(WORK TO BE COMPLETED): Once the line containing "const[:, CF0 + P:CF0 + 2 * P] = 1.0" is found in the records below, return it and each following line exactly, up to and including the line containing "const[:, CF0 + 2", and nothing else.

(STORED DATA):
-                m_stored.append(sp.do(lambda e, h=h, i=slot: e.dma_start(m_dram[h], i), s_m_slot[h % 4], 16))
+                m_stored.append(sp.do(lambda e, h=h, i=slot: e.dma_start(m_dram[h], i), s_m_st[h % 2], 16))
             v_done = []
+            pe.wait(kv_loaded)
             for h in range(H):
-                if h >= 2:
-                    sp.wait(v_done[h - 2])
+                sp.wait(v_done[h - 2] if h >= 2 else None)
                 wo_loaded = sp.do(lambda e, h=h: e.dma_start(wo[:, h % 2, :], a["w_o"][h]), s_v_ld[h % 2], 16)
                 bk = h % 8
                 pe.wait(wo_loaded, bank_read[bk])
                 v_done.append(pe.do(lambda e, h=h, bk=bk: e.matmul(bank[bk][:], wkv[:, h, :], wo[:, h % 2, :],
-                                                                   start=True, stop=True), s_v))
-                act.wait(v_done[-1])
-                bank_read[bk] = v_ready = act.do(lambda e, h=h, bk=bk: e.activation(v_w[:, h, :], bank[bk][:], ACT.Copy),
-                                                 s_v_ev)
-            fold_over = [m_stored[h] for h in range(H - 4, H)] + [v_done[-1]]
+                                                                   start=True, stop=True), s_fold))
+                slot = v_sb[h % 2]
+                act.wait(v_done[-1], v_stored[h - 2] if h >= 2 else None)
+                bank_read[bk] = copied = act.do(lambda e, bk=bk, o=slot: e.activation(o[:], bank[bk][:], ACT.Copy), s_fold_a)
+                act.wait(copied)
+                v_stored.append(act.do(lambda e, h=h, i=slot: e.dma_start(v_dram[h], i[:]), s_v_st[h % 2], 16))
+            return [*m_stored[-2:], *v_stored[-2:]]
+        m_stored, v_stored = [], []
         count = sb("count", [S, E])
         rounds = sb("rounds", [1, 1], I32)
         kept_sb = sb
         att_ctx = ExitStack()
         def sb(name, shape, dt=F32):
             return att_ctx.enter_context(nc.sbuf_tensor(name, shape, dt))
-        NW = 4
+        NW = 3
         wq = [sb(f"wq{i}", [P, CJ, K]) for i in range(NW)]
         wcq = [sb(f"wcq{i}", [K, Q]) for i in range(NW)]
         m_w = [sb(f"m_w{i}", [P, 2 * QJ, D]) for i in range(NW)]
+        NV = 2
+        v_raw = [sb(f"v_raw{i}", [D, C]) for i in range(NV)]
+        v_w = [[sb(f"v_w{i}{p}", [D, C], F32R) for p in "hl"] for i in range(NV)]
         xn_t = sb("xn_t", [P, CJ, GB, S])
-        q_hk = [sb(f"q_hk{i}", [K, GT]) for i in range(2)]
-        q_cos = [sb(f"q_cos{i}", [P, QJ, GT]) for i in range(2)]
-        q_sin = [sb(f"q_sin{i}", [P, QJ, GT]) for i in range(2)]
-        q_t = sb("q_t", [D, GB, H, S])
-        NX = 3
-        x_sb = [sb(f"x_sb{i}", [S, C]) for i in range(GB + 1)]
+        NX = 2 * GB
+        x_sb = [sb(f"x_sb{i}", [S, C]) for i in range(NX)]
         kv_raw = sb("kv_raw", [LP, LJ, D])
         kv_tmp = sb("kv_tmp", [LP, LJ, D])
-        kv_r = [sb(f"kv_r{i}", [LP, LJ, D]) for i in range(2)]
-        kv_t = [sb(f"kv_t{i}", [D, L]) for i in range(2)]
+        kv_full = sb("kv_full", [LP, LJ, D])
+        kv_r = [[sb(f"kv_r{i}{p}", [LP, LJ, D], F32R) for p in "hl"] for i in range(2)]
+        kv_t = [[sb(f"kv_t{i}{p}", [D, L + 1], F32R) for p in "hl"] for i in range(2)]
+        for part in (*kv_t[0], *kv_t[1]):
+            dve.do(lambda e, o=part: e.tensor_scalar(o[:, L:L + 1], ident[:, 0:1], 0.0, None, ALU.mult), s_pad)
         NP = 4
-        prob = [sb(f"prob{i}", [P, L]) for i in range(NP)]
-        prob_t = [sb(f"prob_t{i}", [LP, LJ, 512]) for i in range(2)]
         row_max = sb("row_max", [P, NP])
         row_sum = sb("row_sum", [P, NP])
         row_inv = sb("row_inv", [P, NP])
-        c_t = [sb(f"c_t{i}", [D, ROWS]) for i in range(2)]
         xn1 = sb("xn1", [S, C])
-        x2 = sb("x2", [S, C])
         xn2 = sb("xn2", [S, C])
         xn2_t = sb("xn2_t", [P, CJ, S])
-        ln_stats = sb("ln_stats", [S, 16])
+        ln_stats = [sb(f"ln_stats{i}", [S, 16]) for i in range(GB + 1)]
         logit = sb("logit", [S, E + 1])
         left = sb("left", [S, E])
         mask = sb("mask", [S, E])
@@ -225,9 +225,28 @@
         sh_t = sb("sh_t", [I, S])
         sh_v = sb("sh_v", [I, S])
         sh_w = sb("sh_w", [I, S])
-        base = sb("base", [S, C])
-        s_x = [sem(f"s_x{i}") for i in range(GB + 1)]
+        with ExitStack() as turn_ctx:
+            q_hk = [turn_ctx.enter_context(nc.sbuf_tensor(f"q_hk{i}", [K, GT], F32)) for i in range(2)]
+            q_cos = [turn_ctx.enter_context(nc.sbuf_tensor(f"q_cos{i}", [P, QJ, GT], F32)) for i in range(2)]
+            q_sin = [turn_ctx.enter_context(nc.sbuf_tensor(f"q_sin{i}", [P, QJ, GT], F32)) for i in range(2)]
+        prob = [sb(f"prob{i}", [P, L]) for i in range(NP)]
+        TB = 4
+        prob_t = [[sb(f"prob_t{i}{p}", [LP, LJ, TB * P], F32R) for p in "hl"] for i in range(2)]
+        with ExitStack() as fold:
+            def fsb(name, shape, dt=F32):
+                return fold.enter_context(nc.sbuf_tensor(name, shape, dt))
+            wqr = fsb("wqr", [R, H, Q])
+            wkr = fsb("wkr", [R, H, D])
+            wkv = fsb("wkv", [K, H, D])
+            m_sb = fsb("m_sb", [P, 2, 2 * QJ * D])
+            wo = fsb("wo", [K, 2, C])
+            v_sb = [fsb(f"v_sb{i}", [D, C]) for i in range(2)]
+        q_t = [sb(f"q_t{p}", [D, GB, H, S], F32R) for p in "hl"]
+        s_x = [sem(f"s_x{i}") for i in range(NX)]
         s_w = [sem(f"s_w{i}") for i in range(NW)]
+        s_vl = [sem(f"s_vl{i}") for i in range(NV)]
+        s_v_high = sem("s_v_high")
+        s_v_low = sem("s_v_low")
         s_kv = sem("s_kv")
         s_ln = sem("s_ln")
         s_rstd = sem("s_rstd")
* * *
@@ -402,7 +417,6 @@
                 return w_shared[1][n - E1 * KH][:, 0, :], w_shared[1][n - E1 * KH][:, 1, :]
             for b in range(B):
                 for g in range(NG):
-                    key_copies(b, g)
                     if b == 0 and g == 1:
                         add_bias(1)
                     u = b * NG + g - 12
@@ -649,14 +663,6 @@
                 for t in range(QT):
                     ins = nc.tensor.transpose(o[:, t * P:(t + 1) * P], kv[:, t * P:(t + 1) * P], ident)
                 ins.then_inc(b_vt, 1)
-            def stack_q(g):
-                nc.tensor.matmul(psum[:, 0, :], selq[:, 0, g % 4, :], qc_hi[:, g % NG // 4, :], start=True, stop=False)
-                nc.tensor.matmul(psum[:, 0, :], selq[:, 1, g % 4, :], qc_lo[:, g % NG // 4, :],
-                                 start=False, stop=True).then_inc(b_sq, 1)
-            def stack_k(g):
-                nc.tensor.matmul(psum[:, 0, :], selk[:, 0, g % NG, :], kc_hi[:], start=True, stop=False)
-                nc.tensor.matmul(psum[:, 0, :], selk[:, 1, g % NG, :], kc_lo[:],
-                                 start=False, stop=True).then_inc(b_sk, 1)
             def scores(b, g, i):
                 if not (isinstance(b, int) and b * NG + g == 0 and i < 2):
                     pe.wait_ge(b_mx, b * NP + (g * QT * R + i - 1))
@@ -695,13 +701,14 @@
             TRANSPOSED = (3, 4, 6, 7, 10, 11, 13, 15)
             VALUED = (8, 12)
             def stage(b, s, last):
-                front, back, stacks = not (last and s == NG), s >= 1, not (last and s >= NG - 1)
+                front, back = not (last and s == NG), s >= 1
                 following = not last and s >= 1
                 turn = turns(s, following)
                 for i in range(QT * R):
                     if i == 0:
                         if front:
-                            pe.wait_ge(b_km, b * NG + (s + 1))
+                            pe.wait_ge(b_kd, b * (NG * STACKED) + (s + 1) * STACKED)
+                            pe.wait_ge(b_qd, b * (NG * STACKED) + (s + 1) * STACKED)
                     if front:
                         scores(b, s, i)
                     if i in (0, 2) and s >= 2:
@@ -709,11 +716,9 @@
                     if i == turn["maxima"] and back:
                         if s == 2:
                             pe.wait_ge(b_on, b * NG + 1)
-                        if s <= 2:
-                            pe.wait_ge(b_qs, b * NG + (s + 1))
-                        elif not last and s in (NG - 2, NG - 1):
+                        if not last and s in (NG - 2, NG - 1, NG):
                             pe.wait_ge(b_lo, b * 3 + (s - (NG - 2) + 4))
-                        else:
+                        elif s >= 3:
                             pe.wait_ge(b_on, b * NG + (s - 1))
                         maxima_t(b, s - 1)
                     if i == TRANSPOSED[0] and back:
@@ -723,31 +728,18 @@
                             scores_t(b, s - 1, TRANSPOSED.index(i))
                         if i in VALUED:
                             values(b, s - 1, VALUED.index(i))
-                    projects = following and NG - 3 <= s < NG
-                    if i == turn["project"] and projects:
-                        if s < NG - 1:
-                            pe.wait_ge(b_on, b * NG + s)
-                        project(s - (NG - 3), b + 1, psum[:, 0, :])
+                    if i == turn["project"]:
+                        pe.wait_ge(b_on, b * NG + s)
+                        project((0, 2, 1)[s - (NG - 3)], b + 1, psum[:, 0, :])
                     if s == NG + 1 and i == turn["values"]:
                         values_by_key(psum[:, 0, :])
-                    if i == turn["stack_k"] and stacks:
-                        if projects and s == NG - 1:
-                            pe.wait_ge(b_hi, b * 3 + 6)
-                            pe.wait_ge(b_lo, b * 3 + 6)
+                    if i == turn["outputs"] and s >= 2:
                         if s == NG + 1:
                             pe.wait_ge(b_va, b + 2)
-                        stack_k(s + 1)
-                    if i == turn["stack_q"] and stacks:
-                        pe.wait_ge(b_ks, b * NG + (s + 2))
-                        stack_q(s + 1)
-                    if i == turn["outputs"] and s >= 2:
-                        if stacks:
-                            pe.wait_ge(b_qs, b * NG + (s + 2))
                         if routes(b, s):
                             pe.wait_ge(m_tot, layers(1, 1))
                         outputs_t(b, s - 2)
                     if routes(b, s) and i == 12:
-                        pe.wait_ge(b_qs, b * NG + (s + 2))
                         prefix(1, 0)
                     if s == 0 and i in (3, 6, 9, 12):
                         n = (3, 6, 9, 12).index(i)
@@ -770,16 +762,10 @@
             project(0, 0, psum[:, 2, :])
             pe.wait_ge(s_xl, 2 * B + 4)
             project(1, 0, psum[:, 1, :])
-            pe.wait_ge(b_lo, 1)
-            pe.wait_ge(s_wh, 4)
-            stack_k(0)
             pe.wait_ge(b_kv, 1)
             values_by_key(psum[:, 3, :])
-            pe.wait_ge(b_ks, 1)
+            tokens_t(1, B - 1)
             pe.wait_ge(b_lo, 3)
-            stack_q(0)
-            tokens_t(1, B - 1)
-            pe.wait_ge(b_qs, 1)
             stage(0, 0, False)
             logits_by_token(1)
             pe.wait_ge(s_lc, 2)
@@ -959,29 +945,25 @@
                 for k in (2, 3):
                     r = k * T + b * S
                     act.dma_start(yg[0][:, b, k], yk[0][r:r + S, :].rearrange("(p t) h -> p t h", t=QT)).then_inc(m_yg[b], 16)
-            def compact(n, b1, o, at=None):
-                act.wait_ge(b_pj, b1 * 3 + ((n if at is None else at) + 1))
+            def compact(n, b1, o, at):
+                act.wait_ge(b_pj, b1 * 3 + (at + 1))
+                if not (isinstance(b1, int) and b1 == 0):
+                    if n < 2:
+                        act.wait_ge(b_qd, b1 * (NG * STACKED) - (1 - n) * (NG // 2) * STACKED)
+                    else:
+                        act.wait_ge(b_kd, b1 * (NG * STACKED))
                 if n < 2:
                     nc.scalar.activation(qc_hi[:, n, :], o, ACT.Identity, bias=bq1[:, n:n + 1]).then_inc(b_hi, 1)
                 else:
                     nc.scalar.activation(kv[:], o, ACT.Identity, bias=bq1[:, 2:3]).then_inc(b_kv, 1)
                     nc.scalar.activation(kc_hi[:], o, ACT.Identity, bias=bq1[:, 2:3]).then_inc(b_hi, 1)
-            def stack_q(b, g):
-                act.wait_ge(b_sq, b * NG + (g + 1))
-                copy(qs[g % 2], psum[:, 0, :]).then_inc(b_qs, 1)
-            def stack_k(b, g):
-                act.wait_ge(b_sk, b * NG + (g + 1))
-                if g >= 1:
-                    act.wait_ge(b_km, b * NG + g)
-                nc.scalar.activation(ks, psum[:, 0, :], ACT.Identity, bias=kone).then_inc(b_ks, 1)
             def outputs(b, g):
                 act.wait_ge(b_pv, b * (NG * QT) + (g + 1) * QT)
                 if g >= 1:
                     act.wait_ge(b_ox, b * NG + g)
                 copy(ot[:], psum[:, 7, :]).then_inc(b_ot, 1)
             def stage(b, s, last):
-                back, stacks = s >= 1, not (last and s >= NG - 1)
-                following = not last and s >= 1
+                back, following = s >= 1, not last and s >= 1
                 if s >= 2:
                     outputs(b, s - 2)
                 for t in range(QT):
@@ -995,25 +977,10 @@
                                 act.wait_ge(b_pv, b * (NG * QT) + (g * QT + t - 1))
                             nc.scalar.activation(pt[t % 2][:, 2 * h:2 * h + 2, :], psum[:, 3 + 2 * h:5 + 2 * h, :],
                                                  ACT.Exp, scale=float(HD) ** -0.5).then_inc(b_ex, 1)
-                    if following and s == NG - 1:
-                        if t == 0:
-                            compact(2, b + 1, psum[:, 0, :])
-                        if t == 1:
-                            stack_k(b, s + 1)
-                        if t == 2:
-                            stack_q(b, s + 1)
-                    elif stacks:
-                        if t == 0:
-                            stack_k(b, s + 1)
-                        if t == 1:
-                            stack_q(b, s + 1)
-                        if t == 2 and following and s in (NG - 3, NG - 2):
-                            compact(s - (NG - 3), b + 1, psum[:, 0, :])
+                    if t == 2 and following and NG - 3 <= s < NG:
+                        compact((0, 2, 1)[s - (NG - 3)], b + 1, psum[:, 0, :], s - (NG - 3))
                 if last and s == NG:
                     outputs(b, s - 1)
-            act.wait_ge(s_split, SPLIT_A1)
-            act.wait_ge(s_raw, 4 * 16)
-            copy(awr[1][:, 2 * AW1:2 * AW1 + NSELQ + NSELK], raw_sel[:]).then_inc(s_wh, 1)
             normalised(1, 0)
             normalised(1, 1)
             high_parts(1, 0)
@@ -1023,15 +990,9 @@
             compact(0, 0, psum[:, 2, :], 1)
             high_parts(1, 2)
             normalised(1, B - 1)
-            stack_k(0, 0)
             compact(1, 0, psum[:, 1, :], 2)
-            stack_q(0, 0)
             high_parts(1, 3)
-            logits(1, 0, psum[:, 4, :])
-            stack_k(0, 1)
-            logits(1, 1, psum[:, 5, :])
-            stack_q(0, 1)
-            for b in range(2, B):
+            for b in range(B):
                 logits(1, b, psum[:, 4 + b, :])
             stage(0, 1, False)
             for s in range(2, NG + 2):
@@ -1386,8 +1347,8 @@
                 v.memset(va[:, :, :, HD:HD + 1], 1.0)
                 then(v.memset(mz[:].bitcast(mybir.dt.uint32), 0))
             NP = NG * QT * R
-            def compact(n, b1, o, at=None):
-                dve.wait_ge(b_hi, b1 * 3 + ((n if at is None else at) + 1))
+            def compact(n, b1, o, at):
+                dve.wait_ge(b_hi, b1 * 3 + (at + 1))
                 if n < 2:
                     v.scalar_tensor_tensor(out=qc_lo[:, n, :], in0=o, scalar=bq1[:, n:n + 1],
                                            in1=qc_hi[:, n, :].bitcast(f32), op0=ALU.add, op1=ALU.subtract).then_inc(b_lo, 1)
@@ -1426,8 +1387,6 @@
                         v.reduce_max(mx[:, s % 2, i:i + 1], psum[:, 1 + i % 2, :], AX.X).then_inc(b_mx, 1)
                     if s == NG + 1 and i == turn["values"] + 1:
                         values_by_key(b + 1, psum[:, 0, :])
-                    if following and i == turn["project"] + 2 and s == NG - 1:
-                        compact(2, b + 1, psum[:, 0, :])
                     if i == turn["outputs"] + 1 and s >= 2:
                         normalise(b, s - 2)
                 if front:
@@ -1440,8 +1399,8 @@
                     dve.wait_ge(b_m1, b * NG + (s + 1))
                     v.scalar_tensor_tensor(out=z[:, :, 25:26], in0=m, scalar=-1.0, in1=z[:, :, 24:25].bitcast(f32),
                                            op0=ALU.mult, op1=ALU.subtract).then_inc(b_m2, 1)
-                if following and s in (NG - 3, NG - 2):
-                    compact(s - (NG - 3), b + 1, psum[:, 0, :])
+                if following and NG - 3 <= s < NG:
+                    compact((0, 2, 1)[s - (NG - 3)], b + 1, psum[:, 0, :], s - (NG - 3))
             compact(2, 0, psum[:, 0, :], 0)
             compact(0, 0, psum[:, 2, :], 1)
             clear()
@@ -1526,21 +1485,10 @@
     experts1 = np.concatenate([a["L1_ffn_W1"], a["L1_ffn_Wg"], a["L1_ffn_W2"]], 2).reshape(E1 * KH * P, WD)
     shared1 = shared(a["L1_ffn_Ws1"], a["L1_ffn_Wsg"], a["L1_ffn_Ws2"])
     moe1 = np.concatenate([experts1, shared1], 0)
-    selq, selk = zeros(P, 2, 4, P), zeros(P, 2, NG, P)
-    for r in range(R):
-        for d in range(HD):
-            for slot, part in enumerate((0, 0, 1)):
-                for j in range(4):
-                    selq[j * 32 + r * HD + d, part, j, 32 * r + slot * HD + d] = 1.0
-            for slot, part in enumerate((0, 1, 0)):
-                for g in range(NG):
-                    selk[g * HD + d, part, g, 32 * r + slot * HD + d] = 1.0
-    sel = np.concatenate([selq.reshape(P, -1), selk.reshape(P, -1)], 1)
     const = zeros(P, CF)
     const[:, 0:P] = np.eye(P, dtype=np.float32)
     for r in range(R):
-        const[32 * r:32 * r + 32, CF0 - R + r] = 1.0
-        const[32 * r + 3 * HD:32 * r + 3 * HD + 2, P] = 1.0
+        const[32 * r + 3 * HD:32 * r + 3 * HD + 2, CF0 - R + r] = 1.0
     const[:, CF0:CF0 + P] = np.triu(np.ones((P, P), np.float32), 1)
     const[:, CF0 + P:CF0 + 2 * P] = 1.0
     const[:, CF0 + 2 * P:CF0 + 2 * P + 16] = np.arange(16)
* * *
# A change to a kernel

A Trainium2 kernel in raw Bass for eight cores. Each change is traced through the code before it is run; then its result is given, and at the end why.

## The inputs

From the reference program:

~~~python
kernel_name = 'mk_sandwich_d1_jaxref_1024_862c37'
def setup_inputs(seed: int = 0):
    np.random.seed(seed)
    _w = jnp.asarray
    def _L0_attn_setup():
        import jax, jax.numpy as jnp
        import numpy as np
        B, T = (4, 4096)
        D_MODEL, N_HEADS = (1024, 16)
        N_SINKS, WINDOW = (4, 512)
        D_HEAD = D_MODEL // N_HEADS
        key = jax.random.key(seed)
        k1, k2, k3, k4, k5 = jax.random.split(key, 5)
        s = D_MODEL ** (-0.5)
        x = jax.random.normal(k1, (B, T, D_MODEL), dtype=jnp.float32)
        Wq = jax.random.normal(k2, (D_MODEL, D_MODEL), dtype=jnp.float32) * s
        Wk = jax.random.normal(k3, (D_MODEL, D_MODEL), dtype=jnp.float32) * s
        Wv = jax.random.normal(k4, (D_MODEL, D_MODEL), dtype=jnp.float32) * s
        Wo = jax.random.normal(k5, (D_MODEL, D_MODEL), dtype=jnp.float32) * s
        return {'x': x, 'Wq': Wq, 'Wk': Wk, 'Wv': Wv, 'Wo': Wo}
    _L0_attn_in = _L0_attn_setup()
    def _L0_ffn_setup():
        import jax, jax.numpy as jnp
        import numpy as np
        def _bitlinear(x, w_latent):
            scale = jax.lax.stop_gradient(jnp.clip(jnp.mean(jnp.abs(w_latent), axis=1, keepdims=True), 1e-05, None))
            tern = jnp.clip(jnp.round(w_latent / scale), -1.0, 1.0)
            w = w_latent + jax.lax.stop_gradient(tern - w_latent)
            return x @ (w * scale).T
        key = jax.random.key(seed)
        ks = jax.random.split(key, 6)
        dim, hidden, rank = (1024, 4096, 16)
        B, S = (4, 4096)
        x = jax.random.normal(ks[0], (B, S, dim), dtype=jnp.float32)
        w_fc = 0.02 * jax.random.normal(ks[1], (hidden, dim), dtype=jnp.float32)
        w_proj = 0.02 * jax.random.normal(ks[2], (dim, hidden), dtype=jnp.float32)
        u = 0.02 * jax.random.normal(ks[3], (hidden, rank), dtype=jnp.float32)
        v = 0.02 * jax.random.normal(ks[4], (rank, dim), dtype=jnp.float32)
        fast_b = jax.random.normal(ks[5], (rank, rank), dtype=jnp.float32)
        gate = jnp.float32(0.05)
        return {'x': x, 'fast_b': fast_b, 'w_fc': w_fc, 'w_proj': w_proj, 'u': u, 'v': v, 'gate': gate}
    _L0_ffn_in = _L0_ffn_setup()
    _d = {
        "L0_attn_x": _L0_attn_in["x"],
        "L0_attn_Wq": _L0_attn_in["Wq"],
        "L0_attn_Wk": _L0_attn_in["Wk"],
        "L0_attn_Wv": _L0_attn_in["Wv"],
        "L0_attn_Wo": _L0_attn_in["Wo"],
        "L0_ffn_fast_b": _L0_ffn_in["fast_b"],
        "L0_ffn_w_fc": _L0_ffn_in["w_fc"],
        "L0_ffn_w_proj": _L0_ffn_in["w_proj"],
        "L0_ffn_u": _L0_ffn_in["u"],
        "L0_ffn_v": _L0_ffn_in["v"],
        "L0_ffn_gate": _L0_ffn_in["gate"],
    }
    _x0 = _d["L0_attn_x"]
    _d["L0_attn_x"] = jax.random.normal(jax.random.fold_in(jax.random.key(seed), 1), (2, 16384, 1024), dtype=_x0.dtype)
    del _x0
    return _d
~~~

(TASK OUTPUT):
     const[:, CF0 + P:CF0 + 2 * P] = 1.0
     const[:, CF0 + 2 * P:CF0 + 2 * P + 16] = np.arange(16)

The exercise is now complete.